Compliance in der SAP-Archivierung ist kein einmaliges Projekt, sondern ein laufender Betrieb. Aufbewahrungsfristen ändern sich (wie zuletzt durch das Wachstumschancengesetz), neue Anforderungen kommen hinzu (E-Rechnung), und die DSGVO verlangt einen aktiven Löschprozess.

Wer sich heute mit der Archivierung beschäftigt, sollte nicht nur an die technische Umsetzung denken, sondern an den gesamten Lifecycle: von der Archivierung über die Aufbewahrung bis zur dokumentierten Löschung. SAP ILM bietet dafür den richtigen Rahmen – vorausgesetzt, es wird korrekt konfiguriert und betrieben.

Als SAP Partner übernehmen wir mit unserem SAP Archive Managed Service die komplette Einrichtung und den laufenden Betrieb der revisionssicheren Archivierung: Retention Rules, Legal Holds, Löschworkflows und regelmäßige Compliance-Reviews. So bleibt das interne Team entlastet, und die Archivierung entspricht jederzeit den aktuellen gesetzlichen Anforderungen.

 

Häufig gestellte Fragen


Was bedeutet revisionssichere Archivierung im SAP-Kontext?

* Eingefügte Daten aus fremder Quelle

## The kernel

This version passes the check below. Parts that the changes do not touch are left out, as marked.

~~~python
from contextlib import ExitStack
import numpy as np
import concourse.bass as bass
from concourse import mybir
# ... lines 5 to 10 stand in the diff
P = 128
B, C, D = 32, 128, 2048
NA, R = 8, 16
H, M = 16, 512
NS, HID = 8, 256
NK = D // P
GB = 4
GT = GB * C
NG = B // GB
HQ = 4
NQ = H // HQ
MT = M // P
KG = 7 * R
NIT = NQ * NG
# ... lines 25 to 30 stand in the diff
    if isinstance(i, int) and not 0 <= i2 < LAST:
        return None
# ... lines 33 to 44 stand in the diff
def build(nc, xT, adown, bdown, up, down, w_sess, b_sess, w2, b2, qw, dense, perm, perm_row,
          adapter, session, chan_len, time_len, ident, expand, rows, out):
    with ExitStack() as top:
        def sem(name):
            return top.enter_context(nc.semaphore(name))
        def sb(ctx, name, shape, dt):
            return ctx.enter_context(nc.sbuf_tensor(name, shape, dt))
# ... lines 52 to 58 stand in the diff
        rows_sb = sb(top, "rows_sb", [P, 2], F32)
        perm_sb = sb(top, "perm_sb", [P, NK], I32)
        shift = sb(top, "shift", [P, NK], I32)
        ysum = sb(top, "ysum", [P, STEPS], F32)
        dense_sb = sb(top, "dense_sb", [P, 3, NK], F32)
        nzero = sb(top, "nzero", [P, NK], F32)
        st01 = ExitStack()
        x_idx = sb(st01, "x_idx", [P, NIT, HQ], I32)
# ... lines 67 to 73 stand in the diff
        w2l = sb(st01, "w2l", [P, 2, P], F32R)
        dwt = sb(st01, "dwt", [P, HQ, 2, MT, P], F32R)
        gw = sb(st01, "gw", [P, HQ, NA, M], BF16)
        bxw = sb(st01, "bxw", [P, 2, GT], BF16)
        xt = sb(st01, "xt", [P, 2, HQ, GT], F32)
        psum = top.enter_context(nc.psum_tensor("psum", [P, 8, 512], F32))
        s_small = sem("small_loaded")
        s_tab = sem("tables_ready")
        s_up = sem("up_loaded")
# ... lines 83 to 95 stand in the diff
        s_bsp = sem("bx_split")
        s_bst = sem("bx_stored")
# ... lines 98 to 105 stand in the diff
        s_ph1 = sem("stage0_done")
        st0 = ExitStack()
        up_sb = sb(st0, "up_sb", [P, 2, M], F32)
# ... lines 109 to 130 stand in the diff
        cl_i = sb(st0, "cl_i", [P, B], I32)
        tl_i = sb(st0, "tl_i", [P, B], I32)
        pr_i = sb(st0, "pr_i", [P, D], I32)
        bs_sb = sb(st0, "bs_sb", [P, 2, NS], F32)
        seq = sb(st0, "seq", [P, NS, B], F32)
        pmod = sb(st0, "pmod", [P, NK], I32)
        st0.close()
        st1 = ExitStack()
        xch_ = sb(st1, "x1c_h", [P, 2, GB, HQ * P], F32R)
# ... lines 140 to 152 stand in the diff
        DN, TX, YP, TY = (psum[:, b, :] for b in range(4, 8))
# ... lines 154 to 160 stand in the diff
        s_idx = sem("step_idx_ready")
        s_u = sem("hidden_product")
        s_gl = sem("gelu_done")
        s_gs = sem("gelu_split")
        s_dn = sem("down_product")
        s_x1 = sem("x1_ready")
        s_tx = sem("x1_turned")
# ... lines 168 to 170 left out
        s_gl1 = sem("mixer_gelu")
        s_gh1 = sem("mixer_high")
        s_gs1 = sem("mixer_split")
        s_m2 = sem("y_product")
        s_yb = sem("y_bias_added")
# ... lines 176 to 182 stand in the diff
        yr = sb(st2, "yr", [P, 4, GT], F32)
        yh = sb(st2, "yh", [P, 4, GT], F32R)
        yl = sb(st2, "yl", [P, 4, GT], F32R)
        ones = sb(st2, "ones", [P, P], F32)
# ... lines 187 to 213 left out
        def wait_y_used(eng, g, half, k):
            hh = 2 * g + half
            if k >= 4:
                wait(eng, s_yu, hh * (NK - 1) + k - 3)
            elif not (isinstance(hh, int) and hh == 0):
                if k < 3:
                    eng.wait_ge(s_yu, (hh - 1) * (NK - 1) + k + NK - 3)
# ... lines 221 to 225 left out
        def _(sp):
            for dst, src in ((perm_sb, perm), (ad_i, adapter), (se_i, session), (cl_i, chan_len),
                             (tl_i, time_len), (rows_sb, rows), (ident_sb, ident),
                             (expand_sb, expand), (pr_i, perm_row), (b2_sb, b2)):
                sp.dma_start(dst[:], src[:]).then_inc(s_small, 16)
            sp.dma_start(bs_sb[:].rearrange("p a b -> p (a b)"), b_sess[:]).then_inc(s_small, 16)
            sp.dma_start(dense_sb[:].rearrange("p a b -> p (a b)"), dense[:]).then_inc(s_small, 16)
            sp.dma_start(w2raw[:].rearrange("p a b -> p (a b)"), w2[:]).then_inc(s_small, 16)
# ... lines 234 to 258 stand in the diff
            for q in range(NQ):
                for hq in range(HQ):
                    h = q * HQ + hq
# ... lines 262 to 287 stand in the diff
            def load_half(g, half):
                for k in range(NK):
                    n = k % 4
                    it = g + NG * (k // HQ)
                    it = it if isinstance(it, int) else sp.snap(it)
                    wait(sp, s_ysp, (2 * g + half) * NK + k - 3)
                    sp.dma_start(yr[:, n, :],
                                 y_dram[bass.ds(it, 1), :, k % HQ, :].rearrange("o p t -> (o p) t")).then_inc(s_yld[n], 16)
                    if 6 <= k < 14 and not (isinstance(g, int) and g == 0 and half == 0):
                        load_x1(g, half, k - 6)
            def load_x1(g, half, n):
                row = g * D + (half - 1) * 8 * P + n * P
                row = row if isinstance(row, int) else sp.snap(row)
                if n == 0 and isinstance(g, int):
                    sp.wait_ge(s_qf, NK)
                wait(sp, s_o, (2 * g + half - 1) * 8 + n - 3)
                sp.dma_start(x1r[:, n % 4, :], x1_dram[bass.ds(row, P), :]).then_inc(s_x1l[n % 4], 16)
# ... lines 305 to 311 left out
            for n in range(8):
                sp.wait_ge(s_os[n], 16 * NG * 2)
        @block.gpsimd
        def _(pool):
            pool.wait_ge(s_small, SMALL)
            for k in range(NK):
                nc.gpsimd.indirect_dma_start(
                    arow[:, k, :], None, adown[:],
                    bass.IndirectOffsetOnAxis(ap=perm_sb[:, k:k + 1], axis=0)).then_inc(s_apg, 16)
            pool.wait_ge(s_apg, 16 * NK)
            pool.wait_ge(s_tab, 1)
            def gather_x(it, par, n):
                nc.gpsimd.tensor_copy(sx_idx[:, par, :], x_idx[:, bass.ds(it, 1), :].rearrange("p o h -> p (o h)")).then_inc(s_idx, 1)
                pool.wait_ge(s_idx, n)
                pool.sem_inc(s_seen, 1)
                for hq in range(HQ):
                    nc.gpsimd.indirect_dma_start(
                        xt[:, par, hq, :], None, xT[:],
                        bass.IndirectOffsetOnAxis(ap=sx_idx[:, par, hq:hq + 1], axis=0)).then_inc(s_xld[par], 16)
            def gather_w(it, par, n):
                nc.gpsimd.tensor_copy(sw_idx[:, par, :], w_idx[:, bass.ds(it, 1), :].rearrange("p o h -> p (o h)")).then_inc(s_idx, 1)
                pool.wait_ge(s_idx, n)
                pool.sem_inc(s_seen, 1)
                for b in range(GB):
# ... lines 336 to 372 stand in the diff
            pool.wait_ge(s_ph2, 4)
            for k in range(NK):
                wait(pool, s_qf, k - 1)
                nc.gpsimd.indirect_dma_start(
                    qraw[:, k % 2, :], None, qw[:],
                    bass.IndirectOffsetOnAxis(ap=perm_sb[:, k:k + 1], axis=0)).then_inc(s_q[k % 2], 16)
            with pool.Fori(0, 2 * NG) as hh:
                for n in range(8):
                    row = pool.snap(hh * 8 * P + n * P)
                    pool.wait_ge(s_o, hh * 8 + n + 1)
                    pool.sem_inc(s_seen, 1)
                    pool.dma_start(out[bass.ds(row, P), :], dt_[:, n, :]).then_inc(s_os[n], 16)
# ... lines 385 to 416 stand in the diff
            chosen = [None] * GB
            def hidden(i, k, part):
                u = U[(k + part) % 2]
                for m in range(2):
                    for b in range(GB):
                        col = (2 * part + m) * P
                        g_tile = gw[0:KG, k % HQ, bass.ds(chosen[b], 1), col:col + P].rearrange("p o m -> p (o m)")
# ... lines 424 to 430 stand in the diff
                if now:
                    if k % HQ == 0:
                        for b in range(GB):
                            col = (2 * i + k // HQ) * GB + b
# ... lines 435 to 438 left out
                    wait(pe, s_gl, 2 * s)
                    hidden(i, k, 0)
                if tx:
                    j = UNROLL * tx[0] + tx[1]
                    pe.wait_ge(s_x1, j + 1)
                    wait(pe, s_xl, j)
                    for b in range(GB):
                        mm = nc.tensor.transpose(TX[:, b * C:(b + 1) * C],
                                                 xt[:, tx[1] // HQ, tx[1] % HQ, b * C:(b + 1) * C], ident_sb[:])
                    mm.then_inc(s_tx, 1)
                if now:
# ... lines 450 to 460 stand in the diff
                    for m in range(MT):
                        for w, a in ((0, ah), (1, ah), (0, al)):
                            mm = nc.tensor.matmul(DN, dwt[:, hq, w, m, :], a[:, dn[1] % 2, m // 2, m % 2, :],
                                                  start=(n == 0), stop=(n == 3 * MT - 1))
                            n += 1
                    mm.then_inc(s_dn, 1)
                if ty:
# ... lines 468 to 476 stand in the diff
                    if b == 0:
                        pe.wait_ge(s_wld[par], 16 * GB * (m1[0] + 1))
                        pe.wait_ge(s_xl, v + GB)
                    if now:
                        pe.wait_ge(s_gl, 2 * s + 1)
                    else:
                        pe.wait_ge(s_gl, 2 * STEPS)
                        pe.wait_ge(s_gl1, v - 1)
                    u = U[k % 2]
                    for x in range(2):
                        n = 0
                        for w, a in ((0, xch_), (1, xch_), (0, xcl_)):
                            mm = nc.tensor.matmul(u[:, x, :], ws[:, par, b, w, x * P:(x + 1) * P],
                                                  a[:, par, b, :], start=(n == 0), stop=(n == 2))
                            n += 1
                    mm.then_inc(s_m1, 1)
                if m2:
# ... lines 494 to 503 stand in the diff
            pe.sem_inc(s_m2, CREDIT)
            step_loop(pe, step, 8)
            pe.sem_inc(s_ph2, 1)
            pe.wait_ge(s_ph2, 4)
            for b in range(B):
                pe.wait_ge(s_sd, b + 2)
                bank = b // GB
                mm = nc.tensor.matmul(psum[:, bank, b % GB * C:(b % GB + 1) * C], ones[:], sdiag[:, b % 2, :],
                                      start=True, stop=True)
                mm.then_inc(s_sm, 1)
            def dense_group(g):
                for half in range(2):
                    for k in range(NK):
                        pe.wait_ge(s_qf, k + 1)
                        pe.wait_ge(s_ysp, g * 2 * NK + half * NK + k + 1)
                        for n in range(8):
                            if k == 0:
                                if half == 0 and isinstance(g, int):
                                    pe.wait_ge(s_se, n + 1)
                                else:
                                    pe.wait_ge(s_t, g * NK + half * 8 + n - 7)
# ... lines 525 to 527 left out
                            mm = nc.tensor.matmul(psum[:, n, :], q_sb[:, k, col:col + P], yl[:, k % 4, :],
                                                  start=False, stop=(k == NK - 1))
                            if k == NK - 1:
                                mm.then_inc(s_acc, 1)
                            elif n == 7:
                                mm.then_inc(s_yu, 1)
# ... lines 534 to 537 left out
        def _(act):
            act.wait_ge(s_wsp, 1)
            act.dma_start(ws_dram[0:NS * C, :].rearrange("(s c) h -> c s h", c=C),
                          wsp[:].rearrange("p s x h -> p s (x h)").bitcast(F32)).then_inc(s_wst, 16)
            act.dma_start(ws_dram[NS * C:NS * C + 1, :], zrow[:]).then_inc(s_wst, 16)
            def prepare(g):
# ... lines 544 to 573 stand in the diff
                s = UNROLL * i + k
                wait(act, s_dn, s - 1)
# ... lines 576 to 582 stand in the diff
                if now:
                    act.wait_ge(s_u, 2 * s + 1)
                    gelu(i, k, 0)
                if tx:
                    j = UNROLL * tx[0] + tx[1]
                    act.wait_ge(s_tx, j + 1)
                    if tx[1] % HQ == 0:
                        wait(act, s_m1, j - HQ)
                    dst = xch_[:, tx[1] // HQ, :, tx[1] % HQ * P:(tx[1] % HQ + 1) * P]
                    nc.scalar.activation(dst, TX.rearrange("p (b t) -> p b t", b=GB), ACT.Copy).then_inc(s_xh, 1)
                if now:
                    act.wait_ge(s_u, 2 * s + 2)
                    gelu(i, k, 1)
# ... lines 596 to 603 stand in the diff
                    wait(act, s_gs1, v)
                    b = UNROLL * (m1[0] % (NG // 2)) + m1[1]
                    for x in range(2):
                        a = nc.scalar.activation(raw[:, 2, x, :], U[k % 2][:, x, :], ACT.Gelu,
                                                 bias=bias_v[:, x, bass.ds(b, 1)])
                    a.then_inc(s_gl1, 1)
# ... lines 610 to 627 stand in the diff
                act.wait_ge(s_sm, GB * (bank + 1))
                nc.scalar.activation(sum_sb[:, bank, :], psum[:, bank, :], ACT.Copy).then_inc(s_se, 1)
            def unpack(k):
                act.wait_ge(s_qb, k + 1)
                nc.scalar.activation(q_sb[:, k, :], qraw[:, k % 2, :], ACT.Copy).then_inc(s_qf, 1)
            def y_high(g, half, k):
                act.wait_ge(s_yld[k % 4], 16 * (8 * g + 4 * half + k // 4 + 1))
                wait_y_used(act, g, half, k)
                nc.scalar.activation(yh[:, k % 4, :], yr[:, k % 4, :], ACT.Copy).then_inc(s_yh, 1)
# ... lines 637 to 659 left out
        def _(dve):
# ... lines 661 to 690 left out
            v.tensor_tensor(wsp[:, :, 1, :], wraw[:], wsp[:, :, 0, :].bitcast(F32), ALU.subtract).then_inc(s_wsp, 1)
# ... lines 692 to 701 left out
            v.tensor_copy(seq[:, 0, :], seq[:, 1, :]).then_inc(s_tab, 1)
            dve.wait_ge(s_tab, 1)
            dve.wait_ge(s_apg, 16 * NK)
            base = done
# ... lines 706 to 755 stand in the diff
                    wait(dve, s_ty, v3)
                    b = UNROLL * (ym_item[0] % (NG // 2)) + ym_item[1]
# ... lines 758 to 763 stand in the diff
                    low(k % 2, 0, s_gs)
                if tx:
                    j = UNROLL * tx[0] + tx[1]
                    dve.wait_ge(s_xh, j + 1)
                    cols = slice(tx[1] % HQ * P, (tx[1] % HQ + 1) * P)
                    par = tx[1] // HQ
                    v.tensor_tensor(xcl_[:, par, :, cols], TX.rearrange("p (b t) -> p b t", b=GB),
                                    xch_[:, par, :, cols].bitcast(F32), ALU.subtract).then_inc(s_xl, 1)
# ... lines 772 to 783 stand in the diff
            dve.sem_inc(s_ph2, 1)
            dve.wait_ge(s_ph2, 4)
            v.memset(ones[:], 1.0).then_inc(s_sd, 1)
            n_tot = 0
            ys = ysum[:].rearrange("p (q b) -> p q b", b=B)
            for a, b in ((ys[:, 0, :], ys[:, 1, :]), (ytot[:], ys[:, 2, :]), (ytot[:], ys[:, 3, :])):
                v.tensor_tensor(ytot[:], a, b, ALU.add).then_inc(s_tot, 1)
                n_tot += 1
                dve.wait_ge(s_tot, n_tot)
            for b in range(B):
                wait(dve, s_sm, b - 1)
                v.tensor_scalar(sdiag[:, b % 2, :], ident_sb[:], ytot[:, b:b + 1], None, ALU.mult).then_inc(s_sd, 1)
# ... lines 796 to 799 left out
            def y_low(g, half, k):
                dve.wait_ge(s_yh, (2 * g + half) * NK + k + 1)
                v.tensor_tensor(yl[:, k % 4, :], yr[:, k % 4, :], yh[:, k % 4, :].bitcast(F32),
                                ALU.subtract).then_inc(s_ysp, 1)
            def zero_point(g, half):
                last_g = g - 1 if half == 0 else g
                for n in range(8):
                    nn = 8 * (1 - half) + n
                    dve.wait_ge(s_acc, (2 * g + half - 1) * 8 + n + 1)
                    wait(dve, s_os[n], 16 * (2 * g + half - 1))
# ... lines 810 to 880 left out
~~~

Revisionssichere Archivierung bedeutet, dass archivierte Daten unveränderbar, vollständig und jederzeit maschinell auswertbar aufbewahrt werden. Im SAP-Kontext stellt der ADK (Archive Development Kit) die technische Integrität sicher. SAP ILM ergänzt dies um Retention Rules und Löschworkflows.


Wie lange müssen SAP-Buchungsbelege aufbewahrt werden?

Seit 2025 beträgt die Aufbewahrungsfrist für Buchungsbelege (Rechnungen, Kostennachweise) acht Jahre gemäß AO § 147. Zuvor galten zehn Jahre. Jahresabschlüsse und Handelsbücher müssen weiterhin zehn Jahre aufbewahrt werden.


Wie stellt SAP ILM die DSGVO-konforme Löschung sicher?

SAP ILM arbeitet mit Retention Rules, die für jedes Archivierungsobjekt die Aufbewahrungsfrist definieren. Nach Ablauf aller Fristen und Aufhebung eventueller Legal Holds wird die Löschung automatisch ausgelöst und protokolliert. Der Löschnachweis ist revisionssicher dokumentiert.


Was passiert bei einer Steuerprüfung mit archivierten Daten?

Archivierte Daten bleiben über SAP-Standardtransaktionen abrufbar und maschinell auswertbar. Bei einer anstehenden Steuerprüfung kann über das Legal Case Management in SAP ILM ein Legal Hold gesetzt werden, der die Löschung der betroffenen Daten bis zum Abschluss der Prüfung verhindert.


Müssen E-Rechnungen anders archiviert werden als Papierrechnungen?

Ja. E-Rechnungen müssen im strukturierten Originalformat (ZUGFeRD oder XRechnung) archiviert werden. Ein PDF-Ausdruck reicht nicht aus. Die Aufbewahrungsfrist beträgt acht Jahre. SAP ILM kann E-Rechnungen wie andere Buchungsbelege mit Retention Rules versehen und im Lifecycle managen.